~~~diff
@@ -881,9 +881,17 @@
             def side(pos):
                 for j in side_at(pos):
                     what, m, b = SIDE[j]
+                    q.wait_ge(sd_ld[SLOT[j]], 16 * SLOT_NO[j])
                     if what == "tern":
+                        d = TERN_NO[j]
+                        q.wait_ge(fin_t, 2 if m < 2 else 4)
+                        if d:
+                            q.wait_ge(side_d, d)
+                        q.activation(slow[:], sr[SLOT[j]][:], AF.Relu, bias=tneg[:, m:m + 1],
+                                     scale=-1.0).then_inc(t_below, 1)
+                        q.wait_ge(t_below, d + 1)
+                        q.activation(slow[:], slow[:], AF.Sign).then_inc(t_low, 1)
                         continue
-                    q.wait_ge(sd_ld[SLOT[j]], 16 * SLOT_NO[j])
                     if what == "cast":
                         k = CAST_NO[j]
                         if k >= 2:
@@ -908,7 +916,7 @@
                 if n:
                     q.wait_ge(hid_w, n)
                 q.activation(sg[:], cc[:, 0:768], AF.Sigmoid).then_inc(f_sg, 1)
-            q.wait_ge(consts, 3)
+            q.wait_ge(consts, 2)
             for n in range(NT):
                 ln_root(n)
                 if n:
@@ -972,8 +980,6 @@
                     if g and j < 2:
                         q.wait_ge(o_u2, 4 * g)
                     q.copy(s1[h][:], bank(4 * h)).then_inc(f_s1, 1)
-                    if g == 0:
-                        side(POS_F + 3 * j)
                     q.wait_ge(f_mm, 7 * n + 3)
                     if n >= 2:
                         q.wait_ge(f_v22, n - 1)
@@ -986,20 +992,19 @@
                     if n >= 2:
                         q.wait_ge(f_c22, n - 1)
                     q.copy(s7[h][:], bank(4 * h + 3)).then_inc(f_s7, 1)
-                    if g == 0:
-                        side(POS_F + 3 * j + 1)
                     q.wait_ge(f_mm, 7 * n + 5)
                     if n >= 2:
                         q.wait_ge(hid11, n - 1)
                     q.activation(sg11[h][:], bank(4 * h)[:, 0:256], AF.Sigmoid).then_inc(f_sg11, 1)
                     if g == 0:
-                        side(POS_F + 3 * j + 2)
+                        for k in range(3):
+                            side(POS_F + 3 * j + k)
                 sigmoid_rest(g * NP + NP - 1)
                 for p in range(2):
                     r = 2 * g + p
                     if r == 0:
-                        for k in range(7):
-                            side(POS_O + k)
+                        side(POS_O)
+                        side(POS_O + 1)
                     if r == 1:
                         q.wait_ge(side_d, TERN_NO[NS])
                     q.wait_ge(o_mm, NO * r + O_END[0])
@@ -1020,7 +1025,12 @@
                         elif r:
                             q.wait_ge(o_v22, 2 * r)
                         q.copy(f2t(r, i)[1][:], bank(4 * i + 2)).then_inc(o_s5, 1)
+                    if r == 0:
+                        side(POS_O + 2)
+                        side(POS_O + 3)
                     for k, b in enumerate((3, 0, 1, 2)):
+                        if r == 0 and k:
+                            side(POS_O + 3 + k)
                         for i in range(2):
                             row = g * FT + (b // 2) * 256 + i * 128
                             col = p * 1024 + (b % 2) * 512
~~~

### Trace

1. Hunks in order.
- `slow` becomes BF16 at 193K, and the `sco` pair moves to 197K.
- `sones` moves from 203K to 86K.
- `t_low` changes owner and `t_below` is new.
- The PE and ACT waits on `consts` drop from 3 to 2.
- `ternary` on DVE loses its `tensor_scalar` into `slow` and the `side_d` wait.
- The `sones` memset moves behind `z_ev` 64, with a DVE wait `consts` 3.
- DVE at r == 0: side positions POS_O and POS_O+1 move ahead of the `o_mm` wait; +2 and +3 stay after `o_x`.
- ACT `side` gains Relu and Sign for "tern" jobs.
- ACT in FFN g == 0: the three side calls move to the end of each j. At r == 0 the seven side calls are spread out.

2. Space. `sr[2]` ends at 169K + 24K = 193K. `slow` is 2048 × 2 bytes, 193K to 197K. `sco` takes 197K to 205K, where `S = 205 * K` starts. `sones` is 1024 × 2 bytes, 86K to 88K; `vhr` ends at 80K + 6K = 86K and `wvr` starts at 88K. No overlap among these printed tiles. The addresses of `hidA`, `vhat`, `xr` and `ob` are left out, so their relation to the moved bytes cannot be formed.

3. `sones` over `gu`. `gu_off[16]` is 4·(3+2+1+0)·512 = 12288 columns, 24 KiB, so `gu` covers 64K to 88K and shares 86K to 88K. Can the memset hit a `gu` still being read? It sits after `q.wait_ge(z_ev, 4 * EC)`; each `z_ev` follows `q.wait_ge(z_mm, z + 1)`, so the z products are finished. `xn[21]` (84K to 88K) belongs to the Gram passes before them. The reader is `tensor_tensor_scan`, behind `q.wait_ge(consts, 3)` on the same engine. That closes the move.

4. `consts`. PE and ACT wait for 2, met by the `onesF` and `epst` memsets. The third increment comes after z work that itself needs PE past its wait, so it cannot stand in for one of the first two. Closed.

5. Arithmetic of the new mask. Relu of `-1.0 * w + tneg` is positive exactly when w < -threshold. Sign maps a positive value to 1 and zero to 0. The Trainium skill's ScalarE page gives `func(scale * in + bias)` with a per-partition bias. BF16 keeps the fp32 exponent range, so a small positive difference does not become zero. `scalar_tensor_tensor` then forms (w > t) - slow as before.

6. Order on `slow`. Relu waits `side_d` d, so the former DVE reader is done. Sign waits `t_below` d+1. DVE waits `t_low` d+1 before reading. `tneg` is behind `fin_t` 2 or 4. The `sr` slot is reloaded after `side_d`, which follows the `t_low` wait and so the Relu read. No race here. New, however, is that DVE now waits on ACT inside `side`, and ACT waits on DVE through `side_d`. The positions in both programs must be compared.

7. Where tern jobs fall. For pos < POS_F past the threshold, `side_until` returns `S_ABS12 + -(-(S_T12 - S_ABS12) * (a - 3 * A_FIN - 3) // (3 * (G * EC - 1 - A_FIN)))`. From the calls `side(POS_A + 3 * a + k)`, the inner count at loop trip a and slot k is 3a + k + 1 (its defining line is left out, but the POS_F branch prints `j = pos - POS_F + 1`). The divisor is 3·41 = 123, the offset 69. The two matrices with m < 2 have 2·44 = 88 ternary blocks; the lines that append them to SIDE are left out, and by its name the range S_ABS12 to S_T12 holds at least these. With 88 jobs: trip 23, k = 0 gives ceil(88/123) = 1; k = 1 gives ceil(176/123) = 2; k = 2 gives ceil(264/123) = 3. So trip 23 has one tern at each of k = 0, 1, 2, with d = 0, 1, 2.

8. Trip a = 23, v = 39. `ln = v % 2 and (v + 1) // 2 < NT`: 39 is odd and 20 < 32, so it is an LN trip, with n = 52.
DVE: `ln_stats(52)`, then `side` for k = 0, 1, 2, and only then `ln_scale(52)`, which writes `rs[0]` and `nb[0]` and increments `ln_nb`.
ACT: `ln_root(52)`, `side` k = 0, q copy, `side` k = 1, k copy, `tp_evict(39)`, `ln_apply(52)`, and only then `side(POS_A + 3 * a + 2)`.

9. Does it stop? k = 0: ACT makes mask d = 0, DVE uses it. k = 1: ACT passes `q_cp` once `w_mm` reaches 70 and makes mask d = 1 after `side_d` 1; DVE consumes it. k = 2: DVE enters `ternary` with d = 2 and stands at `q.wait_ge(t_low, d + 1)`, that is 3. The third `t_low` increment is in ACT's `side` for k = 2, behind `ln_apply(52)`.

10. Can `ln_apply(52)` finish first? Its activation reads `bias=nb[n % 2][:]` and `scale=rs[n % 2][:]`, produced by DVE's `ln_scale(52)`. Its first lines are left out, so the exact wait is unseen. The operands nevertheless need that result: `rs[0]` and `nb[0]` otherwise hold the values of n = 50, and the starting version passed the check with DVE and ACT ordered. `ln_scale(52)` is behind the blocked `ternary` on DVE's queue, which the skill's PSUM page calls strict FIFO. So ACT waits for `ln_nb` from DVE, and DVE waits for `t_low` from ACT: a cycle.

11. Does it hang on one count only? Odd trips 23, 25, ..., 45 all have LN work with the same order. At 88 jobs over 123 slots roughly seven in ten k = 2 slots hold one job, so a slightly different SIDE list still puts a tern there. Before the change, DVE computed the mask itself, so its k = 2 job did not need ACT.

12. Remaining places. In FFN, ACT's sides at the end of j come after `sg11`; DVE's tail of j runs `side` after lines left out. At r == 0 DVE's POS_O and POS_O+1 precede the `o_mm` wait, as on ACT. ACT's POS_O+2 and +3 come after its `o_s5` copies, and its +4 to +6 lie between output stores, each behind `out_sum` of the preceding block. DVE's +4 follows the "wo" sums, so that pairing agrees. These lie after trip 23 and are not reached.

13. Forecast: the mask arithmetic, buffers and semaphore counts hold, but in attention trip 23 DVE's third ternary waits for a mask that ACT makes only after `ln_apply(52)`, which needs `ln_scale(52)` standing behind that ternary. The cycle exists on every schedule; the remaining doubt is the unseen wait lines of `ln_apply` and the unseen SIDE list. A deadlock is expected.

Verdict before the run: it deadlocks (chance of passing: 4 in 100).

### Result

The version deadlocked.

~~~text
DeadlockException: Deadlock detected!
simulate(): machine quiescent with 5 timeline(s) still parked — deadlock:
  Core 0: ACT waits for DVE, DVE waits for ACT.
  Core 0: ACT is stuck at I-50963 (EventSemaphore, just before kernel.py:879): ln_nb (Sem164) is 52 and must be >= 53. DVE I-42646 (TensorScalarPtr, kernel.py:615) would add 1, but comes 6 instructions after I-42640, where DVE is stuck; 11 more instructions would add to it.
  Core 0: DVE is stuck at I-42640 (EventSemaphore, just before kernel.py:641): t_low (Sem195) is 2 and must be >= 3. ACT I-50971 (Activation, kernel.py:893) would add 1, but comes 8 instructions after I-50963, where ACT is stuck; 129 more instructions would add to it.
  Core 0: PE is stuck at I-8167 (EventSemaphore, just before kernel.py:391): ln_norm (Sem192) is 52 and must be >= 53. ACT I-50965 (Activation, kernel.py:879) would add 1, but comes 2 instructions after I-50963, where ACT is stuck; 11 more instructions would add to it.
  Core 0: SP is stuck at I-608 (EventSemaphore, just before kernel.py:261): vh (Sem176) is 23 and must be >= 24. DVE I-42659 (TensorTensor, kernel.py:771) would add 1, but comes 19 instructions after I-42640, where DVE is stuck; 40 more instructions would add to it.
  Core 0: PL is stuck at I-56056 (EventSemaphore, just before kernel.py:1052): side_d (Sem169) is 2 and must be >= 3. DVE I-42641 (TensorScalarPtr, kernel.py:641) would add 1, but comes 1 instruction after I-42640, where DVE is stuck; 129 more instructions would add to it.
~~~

ACTIVITY =
Beginning at the line above that contains "203K to 86K.", return each line exactly through the line that contains "closes the move.", and no others.

YOUR RESPONSE =
- `sones` moves from 203K to 86K.
- `t_low` changes owner and `t_below` is new.
- The PE and ACT waits on `consts` drop from 3 to 2.
- `ternary` on DVE loses its `tensor_scalar` into `slow` and the `side_d` wait.
- The `sones` memset moves behind `z_ev` 64, with a DVE wait `consts` 3.
- DVE at r == 0: side positions POS_O and POS_O+1 move ahead of the `o_mm` wait; +2 and +3 stay after `o_x`.
- ACT `side` gains Relu and Sign for "tern" jobs.
- ACT in FFN g == 0: the three side calls move to the end of each j. At r == 0 the seven side calls are spread out.

2. Space. `sr[2]` ends at 169K + 24K = 193K. `slow` is 2048 × 2 bytes, 193K to 197K. `sco` takes 197K to 205K, where `S = 205 * K` starts. `sones` is 1024 × 2 bytes, 86K to 88K; `vhr` ends at 80K + 6K = 86K and `wvr` starts at 88K. No overlap among these printed tiles. The addresses of `hidA`, `vhat`, `xr` and `ob` are left out, so their relation to the moved bytes cannot be formed.

3. `sones` over `gu`. `gu_off[16]` is 4·(3+2+1+0)·512 = 12288 columns, 24 KiB, so `gu` covers 64K to 88K and shares 86K to 88K. Can the memset hit a `gu` still being read? It sits after `q.wait_ge(z_ev, 4 * EC)`; each `z_ev` follows `q.wait_ge(z_mm, z + 1)`, so the z products are finished. `xn[21]` (84K to 88K) belongs to the Gram passes before them. The reader is `tensor_tensor_scan`, behind `q.wait_ge(consts, 3)` on the same engine. That closes the move.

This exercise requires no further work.